Protecting and Preserving Protest Dynamics for Responsible Analysis

arXiv cs.CV / 4/8/2026

💬 OpinionIdeas & Deep AnalysisModels & Research

Key Points

  • The paper highlights that AI-assisted analysis of protest social media data can enable surveillance, sensitive attribute inference, and cross-platform identity leakage, creating privacy risks for protesters and bystanders.
  • It argues that current automated protest-analysis methods lack an end-to-end pipeline that jointly addresses privacy risk assessment, downstream analytical utility, and fairness considerations.
  • The authors propose a responsible-computing framework that replaces sensitive protest imagery with well-labeled synthetic reproductions generated via conditional image synthesis to support collective-pattern analysis without exposing identifiable individuals.
  • Experiments show the synthetic imagery can be realistic and diverse while improving the privacy-risk profile and maintaining useful performance for downstream analysis.
  • The work evaluates demographic fairness in the synthetic data, checking whether generation introduces disproportionate effects on particular subgroups, while emphasizing that the approach is harm-mitigating rather than providing absolute privacy guarantees.

Abstract

Protest-related social media data are valuable for understanding collective action but inherently high-risk due to concerns surrounding surveillance, repression, and individual privacy.
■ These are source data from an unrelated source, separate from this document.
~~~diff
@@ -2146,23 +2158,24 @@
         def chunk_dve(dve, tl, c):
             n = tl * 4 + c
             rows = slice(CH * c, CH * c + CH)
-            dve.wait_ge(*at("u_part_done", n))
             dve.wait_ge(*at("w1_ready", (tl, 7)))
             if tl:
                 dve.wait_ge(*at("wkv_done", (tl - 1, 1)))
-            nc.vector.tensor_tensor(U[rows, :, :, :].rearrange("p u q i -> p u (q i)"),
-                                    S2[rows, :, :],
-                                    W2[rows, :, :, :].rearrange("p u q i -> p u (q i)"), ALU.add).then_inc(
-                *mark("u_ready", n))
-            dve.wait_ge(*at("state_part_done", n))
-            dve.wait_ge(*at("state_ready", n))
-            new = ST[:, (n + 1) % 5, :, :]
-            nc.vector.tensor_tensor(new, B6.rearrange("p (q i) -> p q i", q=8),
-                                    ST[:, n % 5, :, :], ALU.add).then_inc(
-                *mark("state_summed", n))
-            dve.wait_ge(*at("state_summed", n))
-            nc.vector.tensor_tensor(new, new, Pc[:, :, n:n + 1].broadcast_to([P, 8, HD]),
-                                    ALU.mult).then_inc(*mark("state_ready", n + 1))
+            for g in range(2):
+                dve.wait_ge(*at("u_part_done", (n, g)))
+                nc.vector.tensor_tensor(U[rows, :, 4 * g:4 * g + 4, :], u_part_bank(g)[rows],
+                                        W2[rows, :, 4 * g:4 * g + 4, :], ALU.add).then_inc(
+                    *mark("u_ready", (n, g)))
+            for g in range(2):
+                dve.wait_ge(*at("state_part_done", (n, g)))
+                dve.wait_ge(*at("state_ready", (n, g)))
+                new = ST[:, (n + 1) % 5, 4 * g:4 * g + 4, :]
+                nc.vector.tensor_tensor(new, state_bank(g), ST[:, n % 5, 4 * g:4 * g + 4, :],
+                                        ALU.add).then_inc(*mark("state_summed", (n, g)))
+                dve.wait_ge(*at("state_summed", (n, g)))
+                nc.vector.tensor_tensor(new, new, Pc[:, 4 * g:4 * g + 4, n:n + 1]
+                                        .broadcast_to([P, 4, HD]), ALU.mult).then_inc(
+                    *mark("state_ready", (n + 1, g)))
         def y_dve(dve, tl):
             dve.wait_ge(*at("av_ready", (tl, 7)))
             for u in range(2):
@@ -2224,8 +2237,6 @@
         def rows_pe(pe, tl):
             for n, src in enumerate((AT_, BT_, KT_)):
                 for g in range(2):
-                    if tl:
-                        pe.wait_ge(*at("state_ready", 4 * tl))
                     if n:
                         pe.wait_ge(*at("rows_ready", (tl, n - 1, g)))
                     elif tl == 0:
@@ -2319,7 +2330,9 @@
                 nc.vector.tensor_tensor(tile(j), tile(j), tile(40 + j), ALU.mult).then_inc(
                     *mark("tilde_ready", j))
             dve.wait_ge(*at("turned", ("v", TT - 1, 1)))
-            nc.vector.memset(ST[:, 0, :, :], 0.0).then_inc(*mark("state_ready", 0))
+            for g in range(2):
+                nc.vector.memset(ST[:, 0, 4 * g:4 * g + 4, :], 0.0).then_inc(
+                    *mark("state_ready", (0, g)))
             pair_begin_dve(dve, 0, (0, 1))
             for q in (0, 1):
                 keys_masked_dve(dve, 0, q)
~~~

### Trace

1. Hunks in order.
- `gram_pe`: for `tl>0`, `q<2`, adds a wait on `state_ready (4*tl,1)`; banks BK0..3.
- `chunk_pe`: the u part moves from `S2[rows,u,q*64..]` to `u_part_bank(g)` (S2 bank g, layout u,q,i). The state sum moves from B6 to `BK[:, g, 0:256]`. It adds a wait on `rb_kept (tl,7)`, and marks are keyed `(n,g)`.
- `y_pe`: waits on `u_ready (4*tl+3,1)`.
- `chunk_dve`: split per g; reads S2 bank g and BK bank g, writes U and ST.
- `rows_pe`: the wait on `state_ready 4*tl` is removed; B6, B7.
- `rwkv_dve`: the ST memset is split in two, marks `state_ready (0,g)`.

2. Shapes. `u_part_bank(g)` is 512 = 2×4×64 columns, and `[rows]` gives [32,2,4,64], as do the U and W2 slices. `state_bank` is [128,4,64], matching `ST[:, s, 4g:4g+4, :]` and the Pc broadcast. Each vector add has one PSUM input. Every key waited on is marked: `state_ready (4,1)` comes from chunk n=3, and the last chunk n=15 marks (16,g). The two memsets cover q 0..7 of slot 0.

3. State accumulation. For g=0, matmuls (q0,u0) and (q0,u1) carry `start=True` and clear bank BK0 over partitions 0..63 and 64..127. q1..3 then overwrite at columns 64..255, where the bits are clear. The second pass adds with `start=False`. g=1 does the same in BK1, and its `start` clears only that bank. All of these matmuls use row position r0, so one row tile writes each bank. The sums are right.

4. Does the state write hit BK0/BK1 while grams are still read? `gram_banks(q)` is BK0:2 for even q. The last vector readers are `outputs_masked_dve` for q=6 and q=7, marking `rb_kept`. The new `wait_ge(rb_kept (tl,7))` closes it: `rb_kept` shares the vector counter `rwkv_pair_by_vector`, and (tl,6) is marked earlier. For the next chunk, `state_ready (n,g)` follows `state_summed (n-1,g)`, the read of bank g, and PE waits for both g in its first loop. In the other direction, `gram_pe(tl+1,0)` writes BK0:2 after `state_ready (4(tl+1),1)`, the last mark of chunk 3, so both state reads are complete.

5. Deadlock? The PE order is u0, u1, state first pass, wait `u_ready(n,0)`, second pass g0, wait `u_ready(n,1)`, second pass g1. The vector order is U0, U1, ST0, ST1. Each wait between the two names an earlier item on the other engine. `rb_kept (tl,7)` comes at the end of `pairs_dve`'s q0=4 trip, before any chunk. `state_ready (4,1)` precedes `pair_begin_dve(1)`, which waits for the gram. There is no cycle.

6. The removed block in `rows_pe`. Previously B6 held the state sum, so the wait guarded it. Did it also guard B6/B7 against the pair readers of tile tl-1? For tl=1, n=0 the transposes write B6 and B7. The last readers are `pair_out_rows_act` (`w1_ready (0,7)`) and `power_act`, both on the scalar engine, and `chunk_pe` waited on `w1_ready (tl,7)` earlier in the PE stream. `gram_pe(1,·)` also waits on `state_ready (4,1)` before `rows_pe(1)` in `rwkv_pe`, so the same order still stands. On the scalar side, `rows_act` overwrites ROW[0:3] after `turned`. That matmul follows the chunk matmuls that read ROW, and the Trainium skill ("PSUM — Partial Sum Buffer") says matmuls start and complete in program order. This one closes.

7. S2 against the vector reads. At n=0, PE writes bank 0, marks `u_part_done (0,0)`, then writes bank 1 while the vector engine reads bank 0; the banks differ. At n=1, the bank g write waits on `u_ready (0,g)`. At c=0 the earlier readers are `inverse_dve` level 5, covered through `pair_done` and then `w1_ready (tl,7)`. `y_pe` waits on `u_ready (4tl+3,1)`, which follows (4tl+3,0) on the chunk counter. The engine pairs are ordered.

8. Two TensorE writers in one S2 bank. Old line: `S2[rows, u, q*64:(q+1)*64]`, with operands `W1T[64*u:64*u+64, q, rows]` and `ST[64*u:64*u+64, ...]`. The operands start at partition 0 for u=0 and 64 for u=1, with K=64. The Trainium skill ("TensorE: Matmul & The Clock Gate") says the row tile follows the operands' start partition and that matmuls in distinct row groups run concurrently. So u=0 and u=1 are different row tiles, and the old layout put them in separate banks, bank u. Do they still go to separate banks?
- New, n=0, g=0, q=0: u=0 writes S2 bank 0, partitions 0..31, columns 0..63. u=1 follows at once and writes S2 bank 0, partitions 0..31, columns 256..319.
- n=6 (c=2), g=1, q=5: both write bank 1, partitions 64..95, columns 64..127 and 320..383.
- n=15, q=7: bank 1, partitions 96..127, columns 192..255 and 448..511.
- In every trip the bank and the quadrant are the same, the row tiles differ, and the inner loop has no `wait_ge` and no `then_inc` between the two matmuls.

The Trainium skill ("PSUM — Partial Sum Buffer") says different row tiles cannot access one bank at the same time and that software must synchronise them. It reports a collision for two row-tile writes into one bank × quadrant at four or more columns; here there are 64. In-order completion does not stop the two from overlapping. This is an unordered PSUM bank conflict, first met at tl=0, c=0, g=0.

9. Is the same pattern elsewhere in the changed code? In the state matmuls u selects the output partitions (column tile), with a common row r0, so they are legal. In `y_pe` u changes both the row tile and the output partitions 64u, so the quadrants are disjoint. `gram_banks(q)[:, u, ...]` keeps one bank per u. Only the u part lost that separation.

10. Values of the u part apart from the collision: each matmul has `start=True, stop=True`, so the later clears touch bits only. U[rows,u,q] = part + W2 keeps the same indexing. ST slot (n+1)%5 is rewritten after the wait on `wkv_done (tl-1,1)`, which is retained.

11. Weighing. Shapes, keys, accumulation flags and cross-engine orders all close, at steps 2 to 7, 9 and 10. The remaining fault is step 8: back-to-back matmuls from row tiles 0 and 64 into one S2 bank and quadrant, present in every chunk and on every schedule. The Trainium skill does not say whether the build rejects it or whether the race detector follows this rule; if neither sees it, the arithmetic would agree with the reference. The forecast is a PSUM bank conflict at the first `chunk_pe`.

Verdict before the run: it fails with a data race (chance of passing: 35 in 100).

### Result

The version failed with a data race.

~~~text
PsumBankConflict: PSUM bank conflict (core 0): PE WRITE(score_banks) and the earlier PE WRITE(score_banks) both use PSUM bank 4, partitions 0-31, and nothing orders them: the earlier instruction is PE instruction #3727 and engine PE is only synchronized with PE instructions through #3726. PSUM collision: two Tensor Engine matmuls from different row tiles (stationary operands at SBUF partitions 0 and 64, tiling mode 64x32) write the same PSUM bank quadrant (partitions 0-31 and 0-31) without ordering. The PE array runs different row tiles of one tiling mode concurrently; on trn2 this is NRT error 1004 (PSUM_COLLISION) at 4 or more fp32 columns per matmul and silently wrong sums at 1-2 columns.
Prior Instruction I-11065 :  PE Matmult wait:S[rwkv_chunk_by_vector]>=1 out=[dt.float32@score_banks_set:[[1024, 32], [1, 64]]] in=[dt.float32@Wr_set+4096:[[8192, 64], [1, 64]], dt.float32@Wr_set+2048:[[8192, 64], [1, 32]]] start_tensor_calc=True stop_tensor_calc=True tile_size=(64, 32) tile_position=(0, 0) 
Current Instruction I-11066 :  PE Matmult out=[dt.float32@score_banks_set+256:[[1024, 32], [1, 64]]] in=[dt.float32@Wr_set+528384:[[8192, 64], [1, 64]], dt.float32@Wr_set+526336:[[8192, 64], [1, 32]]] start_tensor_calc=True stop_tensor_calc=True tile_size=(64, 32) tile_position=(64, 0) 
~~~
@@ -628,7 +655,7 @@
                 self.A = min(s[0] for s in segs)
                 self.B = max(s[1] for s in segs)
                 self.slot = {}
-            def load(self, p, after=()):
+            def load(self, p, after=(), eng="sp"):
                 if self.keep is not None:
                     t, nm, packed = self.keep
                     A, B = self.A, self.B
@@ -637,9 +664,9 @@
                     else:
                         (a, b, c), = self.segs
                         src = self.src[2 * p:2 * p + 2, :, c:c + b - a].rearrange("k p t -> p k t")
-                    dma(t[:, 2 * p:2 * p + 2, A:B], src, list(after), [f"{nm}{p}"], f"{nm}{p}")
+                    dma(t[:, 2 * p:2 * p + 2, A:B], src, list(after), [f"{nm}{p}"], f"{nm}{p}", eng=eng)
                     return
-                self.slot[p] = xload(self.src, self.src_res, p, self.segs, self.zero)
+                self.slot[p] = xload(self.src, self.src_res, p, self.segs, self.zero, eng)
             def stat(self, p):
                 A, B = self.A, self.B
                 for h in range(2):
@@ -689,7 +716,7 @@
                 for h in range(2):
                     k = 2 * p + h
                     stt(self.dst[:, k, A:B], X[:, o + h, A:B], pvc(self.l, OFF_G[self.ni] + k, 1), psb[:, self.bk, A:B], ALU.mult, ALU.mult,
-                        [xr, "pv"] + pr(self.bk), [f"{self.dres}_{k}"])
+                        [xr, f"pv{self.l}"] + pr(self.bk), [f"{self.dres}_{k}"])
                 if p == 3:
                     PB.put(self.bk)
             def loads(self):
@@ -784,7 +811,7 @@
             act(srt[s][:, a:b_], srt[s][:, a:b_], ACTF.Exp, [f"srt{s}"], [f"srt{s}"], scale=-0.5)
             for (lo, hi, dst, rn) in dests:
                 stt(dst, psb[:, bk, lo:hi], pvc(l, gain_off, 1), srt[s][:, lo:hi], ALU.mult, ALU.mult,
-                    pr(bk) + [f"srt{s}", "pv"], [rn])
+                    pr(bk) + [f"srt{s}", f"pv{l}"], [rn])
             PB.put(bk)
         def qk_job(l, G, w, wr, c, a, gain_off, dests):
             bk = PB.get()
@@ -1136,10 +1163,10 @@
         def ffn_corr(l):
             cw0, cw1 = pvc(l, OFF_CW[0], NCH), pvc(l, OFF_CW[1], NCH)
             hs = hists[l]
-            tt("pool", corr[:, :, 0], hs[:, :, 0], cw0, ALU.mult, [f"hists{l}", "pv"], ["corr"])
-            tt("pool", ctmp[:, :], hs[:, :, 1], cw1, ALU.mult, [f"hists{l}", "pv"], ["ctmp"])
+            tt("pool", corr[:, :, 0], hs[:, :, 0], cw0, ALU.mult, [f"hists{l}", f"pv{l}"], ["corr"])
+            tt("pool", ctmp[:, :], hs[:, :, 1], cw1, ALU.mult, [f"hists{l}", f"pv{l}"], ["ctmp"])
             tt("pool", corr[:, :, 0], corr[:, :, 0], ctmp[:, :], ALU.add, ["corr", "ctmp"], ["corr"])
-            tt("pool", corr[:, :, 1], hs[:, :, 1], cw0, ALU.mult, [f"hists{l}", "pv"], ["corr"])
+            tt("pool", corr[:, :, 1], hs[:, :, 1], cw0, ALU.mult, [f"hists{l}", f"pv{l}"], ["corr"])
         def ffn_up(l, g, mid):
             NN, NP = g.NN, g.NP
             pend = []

Contemporary AI systems can identify individuals, infer sensitive attributes, and cross-reference visual information across platforms, enabling surveillance that poses risks to protesters and bystanders. In such contexts, large foundation models trained on protest imagery risk memorizing and disclosing sensitive information, leading to cross-platform identity leakage and retroactive participant identification. Existing approaches to automated protest analysis do not provide a holistic pipeline that integrates privacy risk assessment, downstream analysis, and fairness considerations. To address this gap, we propose a responsible computing framework for analyzing collective protest dynamics while reducing risks to individual privacy. Our framework replaces sensitive protest imagery with well-labeled synthetic reproductions using conditional image synthesis, enabling analysis of collective patterns without direct exposure of identifiable individuals. We demonstrate that our approach produces realistic and diverse synthetic imagery while balancing downstream analytical utility with reductions in privacy risk. We further assess demographic fairness in the generated data, examining whether synthetic representations disproportionately affect specific subgroups. Rather than offering absolute privacy guarantees, our method adopts a pragmatic, harm-mitigating approach that enables socially sensitive analysis while acknowledging residual risks.